PDA

Zobacz pełną wersję : Jak stworzyć samowystarczalny ogród nie wymagający nawożenia



Wojciech Majda
11-02-2010, 17:17
Permakultura to pojęcie zapewne nieznane większości ludziom w Polsce. Czym zatem jest ta Permakultura? Jest to sposób projektowania i utrzymywania samowystarczalnych i trwałych osiedli ludzkich

Najlepiej przedstawię na przykładzie.
Wyobraź sobie Drogi Czytelniku dom energooszczędny, zatem większość okien w tym domu jest usytuowana od południa, by wykorzystać pasywne ogrzewanie słoneczne. Zapewne jest w nim rekuperator, by dodatkowo zminimalizować straty ciepła. Czy zatem permakultura to nowa nazwa na dom energooszczędny/pasywny? Nie...

Przed tym domem jest wykopany staw. Dlaczego ? Ponieważ promienie słoneczne odbite od tego stawu posłużą do doświetlenia i dogrzania domu. To jednak nie jedyny powód dla którego istnieje staw. W stawie hodowanych jest kilka gatunków ryb: tołpyga biała, tołpyga pstra, karp i amur. Dzięki zastosowaniu polikultury różnych gatunków ryb pasza jest lepiej wykorzystywana - karp zjada owoce morwy i jedwabniki, amur liście morwy białej. Karp również (w pewnym stopniu) żywi się odchodami pozostałych ryb. Nie zjedzone przez karpia odchody służą za pokarm dla zooplanktonu, którym żywi się tołpyga pstra. Biogeny uwolnione w trakcie przemiany materii ryb służą za podstawę do rozwoju fitoplanktonu - pokarmu dla tołpygi białej.
Wspomniana wcześniej morwa biała nie służy tylko za pokarm dla jedwabników - jej liście stanowią cenną, bogatą w białko paszę dla królików, które również trzymane są na posesji.

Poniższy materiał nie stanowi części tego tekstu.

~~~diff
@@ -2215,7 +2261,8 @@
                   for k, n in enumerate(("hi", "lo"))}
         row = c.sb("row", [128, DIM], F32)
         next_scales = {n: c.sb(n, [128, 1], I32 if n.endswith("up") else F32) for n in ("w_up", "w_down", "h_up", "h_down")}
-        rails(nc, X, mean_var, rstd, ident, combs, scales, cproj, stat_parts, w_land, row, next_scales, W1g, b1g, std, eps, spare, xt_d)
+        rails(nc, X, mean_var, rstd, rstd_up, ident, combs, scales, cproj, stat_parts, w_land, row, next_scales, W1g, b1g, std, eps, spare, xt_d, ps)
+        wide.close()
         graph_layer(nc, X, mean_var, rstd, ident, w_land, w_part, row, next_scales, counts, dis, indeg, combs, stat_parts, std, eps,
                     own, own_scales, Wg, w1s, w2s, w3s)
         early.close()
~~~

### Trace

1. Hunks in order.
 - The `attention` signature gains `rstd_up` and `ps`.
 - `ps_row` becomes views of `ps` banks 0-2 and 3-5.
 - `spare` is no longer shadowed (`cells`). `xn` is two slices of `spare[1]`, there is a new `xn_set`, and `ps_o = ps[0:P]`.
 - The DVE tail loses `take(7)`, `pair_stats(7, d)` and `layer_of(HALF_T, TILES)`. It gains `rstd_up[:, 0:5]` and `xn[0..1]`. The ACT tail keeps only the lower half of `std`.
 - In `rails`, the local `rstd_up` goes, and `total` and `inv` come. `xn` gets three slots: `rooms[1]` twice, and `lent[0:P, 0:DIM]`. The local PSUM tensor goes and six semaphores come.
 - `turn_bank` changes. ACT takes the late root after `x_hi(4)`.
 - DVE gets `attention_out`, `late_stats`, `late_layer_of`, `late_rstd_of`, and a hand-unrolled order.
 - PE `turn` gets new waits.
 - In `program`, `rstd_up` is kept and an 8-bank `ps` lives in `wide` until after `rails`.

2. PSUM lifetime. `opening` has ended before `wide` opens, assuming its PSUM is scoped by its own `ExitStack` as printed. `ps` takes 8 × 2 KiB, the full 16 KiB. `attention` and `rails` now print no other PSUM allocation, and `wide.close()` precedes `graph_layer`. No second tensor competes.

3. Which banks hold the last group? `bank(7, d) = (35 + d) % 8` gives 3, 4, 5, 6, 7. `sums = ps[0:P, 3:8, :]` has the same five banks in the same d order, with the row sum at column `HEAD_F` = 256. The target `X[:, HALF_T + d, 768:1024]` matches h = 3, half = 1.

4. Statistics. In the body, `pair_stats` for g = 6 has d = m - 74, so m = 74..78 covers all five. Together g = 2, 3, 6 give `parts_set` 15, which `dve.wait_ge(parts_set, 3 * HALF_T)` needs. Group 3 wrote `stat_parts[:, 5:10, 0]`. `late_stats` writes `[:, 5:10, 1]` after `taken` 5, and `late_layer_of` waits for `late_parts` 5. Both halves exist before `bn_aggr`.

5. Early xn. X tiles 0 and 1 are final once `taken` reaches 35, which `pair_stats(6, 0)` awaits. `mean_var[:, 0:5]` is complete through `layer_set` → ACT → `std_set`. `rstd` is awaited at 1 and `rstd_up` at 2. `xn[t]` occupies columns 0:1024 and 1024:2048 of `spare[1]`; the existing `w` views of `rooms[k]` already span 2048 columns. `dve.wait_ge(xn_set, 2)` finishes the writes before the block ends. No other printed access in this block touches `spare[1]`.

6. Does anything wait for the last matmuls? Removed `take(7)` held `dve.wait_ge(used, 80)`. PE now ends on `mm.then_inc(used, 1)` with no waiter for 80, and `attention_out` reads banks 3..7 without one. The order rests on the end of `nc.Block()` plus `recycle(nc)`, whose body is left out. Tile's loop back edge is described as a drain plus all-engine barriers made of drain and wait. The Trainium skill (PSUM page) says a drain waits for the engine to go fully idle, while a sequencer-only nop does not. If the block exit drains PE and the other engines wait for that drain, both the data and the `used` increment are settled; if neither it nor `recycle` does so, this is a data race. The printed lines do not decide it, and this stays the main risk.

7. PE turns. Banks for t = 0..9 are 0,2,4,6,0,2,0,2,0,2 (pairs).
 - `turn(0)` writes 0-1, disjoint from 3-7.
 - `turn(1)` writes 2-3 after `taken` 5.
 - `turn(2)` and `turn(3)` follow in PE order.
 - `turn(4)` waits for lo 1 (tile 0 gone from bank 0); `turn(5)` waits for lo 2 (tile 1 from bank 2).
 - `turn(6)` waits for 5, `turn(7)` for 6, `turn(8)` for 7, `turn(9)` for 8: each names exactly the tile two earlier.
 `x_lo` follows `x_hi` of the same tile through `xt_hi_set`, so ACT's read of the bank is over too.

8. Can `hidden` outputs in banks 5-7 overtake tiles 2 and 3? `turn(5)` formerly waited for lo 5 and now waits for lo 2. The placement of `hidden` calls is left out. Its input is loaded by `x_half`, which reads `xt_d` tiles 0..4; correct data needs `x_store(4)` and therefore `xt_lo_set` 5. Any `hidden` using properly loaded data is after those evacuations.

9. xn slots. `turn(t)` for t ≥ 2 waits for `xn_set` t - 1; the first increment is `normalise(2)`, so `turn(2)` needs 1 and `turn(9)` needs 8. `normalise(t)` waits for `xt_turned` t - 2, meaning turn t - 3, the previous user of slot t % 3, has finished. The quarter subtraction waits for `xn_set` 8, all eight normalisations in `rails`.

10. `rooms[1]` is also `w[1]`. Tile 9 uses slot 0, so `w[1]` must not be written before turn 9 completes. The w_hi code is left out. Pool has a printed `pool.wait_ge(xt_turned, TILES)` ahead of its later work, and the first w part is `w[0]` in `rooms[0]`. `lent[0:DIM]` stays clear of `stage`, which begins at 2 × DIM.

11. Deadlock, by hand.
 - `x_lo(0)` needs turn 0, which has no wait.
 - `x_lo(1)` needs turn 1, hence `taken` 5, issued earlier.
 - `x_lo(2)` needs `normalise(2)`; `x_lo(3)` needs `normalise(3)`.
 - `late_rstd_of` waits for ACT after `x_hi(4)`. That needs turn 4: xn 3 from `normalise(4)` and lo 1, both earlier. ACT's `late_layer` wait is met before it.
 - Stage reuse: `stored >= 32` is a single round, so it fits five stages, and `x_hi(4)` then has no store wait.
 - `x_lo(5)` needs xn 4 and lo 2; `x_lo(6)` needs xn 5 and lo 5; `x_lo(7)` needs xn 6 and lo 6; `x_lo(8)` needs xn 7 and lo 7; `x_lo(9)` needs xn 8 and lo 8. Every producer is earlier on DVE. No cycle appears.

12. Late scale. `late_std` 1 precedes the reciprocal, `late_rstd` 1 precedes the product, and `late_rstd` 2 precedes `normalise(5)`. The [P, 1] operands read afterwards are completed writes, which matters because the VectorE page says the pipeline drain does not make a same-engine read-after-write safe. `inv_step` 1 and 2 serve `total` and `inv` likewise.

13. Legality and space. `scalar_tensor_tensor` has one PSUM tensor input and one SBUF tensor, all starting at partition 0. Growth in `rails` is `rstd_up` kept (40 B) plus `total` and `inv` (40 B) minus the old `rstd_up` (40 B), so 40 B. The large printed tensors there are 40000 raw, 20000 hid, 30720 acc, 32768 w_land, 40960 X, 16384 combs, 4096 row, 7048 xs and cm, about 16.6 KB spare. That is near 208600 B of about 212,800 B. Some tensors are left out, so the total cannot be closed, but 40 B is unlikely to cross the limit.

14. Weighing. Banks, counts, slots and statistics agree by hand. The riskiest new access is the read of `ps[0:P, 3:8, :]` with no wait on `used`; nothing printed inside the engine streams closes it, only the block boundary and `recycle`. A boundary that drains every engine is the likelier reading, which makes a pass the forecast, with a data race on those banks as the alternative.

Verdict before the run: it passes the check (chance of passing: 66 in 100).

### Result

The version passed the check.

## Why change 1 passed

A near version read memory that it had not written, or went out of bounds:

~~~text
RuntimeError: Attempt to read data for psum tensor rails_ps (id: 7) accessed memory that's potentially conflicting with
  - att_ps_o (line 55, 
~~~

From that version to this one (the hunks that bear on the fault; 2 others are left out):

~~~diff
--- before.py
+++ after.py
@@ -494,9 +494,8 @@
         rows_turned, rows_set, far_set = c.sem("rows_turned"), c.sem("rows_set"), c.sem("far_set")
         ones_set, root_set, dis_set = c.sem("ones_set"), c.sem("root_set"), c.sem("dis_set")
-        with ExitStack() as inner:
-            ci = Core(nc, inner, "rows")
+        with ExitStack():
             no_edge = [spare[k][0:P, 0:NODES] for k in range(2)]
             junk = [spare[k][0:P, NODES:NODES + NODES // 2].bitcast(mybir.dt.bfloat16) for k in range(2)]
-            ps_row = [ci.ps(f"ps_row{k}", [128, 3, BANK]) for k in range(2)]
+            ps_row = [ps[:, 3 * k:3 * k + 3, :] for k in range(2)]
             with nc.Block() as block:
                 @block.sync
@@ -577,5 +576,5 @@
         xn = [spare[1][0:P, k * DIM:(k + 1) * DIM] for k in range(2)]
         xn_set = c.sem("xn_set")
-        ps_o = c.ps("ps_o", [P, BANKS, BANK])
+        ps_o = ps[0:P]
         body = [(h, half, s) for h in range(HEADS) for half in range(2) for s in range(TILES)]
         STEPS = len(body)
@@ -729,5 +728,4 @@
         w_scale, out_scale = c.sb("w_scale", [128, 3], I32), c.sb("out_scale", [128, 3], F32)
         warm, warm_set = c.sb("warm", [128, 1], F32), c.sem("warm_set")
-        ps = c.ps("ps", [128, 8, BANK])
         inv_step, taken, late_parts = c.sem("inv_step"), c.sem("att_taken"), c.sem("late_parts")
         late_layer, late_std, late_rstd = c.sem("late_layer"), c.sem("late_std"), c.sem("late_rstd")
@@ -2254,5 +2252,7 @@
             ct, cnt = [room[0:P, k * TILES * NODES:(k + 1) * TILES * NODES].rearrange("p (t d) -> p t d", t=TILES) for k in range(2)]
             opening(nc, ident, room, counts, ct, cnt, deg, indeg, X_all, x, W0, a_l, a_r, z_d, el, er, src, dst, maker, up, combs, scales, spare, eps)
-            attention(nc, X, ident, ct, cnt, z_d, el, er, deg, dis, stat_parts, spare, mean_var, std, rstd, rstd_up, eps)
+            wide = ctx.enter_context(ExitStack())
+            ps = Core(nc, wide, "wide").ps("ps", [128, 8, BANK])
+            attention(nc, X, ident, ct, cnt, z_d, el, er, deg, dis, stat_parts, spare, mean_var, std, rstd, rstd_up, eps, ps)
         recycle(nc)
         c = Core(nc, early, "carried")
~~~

Morwa jest też rośliną „buforową" oddzielającą od wpływu orzechów włoskich resztę ogrodu - sama jest niewrażliwa na juglon (substancję wydzielaną przez orzecha włoskiego, by utrudnić konkurencji wzrost). Orzechy włoskie, pekany oraz kasztany jadalne stanowią również górne piętro leśnego ogrodu - czyli produktywnego, dającego dużą ilość żywności ogrodu, który w strukturze przypomina las. Las natomiast jest w naszym klimacie ekosystemem klimaksowym. W ogrodzie tym wykorzystuje się również przestrzeń pionową - ważną rolę spełniają w leśnym ogrodzie pnącza takie jak: mrozoodporne kiwi, cytryniec chiński, nasturcja większa. Poniżej koron drzew rosną maliny, porzeczki, jagody goji...

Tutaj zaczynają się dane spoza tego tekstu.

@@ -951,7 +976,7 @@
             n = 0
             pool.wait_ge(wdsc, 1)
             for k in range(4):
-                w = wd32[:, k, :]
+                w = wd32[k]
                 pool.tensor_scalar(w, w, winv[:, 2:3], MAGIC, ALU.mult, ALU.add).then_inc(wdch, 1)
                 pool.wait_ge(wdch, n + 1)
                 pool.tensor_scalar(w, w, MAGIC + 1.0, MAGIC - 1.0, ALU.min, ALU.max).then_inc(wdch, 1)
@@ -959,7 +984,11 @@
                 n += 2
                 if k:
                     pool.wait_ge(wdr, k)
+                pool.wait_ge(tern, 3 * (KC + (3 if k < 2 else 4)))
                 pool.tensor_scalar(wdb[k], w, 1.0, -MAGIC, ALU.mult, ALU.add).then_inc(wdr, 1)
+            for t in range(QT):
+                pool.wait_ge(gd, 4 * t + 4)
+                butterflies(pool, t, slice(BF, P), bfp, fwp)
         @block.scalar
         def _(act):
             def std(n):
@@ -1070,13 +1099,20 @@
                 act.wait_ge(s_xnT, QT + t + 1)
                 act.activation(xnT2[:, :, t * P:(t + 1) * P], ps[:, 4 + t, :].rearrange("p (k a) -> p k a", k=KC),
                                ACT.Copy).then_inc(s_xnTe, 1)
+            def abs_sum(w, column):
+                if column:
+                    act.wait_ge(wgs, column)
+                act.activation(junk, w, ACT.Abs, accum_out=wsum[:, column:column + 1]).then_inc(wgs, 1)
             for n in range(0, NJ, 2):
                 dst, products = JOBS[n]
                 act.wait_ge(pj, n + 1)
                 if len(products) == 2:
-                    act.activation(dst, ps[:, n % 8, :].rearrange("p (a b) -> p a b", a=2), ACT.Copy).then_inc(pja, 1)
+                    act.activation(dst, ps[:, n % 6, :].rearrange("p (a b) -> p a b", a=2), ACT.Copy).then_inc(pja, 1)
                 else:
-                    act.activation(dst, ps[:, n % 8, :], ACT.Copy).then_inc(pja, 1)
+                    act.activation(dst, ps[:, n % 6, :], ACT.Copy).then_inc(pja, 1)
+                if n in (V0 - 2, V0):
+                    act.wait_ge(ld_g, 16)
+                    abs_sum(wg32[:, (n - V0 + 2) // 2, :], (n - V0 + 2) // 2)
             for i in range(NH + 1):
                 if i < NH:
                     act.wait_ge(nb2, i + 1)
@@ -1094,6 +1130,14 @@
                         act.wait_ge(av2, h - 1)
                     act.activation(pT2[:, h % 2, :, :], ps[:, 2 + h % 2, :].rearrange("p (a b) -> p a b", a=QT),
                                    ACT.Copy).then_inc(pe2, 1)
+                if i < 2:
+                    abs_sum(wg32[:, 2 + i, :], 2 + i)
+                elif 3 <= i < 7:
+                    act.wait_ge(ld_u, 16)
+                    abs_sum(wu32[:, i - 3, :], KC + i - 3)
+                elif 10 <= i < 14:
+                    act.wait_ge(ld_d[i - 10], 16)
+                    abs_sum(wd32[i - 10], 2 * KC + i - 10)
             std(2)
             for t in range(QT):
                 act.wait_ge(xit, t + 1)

Nawozić tego leśnego ogrodu za bardzo nie trzeba , gdyż nawozi się sam, ponieważ celowo umieszczono w nim rośliny wiążące azot z powietrza. Jedną z takich wiążących azot roślin jest rokitnik zwyczajny i oliwnik wielokwiatowy. Nie dość, że użyźniają glebę, to jeszcze dają bardzo wartościowe owoce. Niższe piętra w tym lesie jedzenia zajmują takie rośliny jak mniszek lekarski, krwawnik pospolity, cykoria podróżnik, żywokost lekarski, truskawki i poziomki.

Chwasty? W tym ogrodzie nie ma chwastów, gdyż leśny ogród naśladuje w swej strukturze las, zatem twórca ogrodu celowo wypełnił wszystkie nisze ekologiczne roślinami dla siebie użytecznymi. Chwast to rośliny pionierskie, więc jeśli nasz ogród jest na późniejszym stadium sukcesji to dużo trudniej chwastom jest wyrosnąć, nie mówiąc już nawet o opanowaniu całego ogrodu.

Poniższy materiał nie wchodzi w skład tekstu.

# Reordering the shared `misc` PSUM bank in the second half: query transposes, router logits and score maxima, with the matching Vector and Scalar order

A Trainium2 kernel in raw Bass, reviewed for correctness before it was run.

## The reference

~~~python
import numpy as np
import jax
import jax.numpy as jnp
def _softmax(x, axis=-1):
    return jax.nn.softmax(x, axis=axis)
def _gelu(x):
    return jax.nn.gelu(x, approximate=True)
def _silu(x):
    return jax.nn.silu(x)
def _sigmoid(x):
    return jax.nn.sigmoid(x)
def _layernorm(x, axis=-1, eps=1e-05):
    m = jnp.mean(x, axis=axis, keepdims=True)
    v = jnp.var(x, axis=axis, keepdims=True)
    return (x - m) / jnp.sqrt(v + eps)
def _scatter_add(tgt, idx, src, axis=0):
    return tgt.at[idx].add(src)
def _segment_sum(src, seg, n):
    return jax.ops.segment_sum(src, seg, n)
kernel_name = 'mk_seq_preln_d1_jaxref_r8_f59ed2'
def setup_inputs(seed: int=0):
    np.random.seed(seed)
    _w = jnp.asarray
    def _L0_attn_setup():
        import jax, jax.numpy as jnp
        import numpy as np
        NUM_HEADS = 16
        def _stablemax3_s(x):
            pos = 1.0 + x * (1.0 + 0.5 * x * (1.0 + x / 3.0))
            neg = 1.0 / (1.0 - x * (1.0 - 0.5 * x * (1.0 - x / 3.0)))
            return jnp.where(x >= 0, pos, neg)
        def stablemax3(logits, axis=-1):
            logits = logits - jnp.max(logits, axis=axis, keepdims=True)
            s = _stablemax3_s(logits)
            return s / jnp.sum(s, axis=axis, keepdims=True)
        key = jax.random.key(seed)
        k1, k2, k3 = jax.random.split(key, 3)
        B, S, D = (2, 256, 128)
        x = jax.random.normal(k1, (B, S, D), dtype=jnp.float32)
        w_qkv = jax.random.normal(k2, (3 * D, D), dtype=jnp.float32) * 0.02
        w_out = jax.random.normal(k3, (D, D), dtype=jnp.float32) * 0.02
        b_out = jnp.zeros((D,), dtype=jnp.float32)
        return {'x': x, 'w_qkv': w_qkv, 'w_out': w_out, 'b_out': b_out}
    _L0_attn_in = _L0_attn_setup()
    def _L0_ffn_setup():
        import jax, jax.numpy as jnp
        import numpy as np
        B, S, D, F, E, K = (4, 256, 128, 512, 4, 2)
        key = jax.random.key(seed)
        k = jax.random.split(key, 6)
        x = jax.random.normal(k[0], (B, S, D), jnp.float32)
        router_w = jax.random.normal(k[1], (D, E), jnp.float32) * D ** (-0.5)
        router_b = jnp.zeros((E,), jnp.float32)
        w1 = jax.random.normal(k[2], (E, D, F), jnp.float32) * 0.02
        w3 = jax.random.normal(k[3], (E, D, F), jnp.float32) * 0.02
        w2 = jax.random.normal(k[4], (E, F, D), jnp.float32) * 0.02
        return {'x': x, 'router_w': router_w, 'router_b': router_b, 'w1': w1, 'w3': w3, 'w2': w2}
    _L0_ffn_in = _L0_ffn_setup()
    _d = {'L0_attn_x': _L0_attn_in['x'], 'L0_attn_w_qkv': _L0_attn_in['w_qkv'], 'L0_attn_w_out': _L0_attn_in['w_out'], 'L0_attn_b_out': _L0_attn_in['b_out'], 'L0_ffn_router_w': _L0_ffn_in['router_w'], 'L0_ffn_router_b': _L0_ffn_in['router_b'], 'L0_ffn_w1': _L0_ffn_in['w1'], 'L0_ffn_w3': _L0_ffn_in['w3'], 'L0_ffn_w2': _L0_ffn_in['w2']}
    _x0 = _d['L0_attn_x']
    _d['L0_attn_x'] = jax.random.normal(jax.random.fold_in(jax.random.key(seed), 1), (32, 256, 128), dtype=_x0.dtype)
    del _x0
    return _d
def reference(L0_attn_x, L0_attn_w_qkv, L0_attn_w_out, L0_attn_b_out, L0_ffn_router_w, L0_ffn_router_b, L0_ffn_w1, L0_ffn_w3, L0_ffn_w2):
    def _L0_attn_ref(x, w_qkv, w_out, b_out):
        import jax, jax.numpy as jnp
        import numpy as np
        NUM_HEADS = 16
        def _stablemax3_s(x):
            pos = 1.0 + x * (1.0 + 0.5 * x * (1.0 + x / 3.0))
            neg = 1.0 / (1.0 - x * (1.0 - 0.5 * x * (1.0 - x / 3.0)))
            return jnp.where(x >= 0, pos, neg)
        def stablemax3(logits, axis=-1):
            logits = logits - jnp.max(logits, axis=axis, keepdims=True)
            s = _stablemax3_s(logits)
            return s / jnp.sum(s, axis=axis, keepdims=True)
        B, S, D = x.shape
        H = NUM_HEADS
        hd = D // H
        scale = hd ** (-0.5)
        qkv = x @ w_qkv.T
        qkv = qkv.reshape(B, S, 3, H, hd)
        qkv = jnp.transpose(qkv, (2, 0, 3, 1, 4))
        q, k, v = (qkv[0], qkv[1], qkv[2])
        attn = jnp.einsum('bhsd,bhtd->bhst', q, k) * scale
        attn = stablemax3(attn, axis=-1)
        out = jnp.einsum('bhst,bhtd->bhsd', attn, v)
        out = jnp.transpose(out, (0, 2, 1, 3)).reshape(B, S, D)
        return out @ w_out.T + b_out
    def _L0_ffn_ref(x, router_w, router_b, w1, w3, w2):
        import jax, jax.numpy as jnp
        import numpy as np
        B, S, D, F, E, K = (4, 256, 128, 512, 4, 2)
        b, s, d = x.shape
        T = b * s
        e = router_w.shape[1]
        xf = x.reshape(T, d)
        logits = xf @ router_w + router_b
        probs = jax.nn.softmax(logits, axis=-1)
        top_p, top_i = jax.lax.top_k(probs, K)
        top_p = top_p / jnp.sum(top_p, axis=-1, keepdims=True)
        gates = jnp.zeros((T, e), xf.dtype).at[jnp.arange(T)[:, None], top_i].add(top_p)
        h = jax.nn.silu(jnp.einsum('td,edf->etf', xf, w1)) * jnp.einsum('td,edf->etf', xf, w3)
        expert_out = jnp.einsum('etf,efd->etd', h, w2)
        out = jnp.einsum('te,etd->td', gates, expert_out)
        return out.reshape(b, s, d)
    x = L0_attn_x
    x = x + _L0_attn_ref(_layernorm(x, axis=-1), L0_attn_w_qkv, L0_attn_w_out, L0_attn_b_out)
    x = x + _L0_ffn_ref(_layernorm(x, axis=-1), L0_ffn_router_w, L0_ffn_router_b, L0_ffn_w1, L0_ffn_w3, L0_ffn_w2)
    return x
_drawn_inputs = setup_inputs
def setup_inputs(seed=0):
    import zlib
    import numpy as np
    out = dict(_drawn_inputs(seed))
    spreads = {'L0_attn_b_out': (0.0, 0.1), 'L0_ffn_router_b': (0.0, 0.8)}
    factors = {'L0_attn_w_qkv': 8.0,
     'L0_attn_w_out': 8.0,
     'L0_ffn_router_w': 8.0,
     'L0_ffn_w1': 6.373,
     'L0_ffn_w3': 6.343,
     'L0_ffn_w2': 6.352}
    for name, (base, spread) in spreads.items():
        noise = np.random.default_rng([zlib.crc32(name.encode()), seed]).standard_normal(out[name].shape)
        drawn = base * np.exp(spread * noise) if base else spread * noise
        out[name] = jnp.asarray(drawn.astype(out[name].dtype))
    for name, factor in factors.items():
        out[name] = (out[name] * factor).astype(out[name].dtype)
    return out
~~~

Od północnej strony domu posadzone są sosny zwyczajne - ich celem jest ochronić dom od silnych wiatrów, co dalej zmniejszy koszty ogrzewania. Oprócz tego igliwie spadające z drzew stwarza doskonałe warunki do uprawy borówek. Między sosnami zwyczajnymi posadzone są wolno rosnące sosny syberyjskie i koreańskie. Gdy tylko dorosną do odpowiednich rozmiarów zastąpią one w funkcji sosny zwyczajne. Dodatkową ich korzyścią jest fakt, że dają orzeszki piniowe - bardzo cenne i zdrowe orzechy.

By dalej zwiększyć wydajność tego stworzonego przez człowieka ekosystemu drzewa w leśnym ogrodzie i sosny zaszczepiono mikoryzą grzybów jadalnych. Nie dość, że znacznie poprawia to kondycję drzew, to jeszcze daje nam bezpośrednią korzyść - jadalne grzyby.

Zasady projektowania permakulturowego można zastosować również na dużo większą skalę. Stosując takie elementy jak projektowanie Keyline, stosowanie żywopłotów, systemy agroleśnicze, roboty ziemne chroniące glebę przed erozją a rolnika przed suszą.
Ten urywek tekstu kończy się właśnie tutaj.